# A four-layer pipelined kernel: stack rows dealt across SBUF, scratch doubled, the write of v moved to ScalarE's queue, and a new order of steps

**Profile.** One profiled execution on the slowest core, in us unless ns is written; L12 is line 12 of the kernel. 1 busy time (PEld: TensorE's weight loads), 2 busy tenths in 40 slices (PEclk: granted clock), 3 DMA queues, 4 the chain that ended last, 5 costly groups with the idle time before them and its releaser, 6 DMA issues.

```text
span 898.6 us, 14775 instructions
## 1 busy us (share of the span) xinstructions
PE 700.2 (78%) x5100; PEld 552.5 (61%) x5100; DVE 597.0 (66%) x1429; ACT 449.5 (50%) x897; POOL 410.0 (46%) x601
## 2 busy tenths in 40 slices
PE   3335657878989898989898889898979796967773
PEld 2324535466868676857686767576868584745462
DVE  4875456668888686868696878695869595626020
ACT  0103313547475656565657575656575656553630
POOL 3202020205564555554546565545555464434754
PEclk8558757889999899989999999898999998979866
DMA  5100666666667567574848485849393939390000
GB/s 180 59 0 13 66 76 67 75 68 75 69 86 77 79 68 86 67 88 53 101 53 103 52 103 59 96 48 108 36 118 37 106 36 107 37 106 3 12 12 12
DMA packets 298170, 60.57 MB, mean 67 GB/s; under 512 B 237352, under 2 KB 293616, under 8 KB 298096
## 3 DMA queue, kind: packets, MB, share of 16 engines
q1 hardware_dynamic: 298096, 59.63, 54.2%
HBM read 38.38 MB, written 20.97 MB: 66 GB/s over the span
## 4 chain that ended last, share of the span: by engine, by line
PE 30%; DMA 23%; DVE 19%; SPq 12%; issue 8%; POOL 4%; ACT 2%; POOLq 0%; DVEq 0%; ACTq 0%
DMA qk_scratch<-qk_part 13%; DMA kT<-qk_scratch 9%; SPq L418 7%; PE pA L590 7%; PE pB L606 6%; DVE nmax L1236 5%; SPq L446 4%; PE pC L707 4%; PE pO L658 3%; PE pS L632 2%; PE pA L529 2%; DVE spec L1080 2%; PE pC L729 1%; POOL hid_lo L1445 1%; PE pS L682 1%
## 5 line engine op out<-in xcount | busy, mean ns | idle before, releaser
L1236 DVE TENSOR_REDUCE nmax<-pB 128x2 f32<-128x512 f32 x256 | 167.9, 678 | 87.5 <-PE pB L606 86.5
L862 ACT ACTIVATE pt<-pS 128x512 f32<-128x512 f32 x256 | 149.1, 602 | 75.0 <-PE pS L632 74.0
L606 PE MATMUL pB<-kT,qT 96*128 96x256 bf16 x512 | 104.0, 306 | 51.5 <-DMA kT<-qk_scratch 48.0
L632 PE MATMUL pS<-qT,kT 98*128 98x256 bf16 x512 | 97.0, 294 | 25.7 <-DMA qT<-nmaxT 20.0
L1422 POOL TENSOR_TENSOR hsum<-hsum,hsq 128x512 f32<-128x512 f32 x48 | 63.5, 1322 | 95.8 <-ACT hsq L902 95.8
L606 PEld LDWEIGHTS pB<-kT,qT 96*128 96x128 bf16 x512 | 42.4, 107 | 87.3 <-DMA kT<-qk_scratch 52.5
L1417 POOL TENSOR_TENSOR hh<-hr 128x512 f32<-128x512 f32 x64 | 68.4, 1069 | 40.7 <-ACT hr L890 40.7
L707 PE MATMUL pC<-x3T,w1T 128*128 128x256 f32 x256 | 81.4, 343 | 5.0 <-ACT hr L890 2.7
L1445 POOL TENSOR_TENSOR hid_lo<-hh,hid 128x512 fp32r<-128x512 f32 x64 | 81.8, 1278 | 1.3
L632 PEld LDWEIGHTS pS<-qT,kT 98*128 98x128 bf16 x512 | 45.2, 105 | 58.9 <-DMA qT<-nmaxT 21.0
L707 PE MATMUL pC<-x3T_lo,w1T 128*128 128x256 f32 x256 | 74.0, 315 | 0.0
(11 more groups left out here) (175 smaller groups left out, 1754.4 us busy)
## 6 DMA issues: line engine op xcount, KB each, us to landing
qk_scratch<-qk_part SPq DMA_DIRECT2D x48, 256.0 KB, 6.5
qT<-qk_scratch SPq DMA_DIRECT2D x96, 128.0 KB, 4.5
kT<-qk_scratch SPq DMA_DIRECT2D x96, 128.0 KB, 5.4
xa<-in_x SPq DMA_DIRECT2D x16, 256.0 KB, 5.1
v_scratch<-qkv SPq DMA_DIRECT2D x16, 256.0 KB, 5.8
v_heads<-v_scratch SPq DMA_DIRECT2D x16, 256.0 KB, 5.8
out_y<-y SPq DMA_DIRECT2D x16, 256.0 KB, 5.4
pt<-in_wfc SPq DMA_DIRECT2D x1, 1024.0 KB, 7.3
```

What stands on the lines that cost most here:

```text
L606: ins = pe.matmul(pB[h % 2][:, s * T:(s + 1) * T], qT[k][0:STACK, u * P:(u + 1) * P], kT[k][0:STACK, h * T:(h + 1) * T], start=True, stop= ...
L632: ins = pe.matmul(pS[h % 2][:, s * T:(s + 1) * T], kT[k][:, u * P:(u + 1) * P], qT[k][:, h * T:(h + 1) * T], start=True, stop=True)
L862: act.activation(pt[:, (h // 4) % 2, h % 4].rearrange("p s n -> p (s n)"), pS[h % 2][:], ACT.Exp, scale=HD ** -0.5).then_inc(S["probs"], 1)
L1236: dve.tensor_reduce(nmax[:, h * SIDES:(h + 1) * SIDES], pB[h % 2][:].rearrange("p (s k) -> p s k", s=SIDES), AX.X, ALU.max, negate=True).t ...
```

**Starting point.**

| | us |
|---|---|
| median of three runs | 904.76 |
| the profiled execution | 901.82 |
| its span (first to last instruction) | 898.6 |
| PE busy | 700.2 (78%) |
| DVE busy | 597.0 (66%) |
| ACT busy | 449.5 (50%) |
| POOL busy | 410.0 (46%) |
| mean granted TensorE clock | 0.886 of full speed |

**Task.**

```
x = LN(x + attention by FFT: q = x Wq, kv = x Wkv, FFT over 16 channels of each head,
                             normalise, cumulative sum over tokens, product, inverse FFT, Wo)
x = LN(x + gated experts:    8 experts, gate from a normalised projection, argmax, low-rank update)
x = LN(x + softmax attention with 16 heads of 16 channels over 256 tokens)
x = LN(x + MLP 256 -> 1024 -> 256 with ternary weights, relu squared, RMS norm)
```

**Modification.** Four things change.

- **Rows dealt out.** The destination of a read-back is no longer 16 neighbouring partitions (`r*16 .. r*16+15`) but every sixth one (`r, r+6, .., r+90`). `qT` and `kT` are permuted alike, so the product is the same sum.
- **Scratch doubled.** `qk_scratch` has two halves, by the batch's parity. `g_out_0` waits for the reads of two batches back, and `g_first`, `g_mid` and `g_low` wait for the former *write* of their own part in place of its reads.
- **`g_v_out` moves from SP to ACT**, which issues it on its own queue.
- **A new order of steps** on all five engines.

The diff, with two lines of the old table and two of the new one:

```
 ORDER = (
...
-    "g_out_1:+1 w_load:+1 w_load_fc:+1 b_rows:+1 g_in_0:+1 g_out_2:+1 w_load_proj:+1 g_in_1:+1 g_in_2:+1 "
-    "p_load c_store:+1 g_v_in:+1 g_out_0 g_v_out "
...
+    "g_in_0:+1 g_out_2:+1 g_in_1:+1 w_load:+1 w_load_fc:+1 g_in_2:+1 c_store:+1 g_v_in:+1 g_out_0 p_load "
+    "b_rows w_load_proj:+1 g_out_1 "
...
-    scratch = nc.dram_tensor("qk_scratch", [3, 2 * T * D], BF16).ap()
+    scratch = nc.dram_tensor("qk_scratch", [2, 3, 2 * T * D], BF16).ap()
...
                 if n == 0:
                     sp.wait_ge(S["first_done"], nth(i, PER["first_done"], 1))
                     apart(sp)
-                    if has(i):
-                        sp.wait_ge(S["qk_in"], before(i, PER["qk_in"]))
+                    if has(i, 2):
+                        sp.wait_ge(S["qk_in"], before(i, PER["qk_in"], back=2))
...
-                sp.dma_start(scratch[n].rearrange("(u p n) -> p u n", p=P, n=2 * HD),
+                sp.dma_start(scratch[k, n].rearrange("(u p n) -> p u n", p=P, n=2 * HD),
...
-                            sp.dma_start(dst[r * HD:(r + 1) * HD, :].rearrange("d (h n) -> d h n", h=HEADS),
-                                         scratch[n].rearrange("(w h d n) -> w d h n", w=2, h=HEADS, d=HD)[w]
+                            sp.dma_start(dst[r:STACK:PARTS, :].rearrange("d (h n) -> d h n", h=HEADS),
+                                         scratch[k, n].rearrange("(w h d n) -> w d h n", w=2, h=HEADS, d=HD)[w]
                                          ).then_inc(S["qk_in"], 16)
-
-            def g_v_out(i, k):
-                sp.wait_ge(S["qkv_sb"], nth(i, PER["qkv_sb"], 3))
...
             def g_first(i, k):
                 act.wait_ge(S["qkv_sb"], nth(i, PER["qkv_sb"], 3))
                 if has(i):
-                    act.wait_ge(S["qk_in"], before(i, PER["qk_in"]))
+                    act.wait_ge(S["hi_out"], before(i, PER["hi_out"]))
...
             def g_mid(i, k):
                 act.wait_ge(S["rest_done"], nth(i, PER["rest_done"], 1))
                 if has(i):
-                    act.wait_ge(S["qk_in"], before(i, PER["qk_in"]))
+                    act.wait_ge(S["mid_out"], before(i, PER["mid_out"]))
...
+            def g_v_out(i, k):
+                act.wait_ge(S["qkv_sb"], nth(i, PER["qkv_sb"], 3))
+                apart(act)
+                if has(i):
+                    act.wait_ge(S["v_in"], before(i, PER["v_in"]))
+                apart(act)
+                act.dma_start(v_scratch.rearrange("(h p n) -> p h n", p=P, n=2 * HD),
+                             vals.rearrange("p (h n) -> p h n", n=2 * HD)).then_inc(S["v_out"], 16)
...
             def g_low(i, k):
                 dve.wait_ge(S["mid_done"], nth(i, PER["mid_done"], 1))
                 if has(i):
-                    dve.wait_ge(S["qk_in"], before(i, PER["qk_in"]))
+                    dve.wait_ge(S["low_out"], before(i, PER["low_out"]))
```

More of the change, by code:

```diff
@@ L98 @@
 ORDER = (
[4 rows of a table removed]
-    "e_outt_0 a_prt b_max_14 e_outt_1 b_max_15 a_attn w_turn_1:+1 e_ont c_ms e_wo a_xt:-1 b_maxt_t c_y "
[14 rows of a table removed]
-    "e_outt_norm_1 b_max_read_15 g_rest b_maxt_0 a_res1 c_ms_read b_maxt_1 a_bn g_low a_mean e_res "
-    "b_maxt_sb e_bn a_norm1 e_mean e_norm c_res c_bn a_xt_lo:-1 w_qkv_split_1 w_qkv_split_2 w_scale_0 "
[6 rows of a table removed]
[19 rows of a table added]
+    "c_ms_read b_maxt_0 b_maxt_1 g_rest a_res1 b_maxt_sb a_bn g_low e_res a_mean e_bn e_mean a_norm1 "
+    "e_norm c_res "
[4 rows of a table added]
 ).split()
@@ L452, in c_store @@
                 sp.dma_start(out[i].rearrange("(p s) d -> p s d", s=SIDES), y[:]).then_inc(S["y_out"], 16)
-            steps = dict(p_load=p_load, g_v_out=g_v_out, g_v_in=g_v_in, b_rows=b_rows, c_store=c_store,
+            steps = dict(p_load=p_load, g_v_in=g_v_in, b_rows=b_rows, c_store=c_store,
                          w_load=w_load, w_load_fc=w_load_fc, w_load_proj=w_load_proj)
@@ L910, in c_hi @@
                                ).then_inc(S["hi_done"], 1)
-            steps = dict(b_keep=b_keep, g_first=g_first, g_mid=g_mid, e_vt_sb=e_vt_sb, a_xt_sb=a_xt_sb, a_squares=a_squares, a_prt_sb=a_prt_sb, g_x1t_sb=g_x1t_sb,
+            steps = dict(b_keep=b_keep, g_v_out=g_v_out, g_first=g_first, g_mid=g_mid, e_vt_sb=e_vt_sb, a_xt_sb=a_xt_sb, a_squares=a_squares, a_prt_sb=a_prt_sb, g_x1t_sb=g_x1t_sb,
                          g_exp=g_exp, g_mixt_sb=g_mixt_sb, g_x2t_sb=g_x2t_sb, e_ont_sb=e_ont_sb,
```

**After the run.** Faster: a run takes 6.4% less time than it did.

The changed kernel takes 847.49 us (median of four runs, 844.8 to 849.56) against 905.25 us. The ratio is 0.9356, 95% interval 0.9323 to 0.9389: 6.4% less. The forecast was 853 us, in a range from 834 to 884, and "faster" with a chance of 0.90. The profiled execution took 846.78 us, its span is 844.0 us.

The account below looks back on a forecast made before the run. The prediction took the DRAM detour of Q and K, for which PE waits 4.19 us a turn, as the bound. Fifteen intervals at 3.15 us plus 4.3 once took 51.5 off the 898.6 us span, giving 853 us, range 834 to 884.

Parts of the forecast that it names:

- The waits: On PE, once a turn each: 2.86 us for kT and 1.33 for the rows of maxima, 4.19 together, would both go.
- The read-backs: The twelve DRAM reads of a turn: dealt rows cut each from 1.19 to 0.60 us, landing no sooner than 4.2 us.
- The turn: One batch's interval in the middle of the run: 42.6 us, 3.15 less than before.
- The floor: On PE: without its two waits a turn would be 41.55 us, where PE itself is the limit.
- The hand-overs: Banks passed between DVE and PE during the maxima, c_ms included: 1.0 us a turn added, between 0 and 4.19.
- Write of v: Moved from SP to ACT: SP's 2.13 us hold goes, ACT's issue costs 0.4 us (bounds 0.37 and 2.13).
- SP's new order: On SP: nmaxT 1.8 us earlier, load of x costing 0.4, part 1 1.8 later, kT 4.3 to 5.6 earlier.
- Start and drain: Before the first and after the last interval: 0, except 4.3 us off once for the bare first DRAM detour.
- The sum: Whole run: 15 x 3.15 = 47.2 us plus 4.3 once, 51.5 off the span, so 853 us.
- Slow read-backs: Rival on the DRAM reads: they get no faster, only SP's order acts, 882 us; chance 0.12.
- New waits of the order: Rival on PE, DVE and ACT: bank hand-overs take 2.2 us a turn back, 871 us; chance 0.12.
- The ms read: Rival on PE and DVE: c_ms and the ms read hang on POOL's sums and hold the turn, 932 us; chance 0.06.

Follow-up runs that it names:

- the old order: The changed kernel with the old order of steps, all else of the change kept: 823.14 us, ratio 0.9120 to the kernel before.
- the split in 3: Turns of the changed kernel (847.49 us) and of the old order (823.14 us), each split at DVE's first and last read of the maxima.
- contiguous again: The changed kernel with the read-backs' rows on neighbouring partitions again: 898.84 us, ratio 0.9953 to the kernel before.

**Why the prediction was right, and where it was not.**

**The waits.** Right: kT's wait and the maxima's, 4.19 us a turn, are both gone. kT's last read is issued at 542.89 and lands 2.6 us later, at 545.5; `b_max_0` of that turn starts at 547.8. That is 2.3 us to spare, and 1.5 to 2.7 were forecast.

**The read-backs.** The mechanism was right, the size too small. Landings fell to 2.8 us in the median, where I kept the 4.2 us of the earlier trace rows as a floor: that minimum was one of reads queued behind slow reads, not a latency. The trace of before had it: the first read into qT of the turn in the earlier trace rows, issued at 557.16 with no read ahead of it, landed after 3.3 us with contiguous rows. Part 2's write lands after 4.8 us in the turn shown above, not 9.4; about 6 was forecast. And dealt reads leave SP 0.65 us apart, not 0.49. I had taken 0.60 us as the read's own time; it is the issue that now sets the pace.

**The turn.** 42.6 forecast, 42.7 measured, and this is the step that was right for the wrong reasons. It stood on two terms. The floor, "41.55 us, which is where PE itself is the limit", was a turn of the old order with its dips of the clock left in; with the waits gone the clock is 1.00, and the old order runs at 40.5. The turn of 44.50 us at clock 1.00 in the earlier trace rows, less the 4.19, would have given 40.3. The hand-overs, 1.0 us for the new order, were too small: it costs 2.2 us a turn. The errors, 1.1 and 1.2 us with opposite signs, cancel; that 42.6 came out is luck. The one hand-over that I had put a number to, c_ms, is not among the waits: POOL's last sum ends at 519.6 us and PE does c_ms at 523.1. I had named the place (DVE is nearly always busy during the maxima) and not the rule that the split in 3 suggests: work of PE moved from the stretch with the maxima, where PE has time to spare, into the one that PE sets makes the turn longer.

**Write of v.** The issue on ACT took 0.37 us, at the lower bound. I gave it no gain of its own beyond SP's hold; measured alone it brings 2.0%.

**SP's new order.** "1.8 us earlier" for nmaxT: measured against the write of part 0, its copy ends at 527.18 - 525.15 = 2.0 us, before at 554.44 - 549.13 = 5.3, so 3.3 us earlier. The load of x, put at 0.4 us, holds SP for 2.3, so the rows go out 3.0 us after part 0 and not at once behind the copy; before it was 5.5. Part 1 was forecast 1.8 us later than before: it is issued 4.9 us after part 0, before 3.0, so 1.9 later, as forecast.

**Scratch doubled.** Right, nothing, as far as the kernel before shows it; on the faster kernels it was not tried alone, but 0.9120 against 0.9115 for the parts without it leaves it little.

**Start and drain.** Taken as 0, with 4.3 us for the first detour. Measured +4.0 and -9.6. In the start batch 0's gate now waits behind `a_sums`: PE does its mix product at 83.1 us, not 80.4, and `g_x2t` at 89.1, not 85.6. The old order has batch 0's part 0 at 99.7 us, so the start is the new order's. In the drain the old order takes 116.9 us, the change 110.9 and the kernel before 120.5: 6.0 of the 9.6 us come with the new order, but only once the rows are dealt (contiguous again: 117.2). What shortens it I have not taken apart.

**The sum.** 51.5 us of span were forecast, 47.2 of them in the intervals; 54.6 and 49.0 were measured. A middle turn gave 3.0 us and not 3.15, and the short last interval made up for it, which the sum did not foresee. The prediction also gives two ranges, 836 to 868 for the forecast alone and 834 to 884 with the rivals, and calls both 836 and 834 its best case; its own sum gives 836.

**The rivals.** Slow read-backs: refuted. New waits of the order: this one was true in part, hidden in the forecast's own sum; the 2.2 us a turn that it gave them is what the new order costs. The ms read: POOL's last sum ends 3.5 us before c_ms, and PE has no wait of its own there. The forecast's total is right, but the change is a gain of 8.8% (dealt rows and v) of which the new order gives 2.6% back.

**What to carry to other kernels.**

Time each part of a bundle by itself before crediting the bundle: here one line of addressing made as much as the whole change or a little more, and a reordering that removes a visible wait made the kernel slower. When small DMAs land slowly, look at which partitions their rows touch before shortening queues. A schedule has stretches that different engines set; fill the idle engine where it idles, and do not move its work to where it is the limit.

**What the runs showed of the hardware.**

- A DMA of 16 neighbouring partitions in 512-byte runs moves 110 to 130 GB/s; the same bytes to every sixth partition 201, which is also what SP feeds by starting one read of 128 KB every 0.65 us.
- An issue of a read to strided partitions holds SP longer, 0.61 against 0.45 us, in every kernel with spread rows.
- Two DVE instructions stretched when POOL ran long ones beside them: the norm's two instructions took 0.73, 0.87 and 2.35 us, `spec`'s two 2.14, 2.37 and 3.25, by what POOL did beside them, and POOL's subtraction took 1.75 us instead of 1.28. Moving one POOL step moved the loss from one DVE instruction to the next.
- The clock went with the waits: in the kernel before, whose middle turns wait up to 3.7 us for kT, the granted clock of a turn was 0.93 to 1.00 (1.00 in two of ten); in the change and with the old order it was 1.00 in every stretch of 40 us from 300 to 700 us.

⁂

### DIRECTIONS FOR THIS TASK
Each line in the material above that mentions the word "tokens" must be copied.

### RESULT OF THE EXERCISE
                             normalise, cumulative sum over tokens, product, inverse FFT, Wo)
x = LN(x + softmax attention with 16 heads of 16 channels over 256 tokens)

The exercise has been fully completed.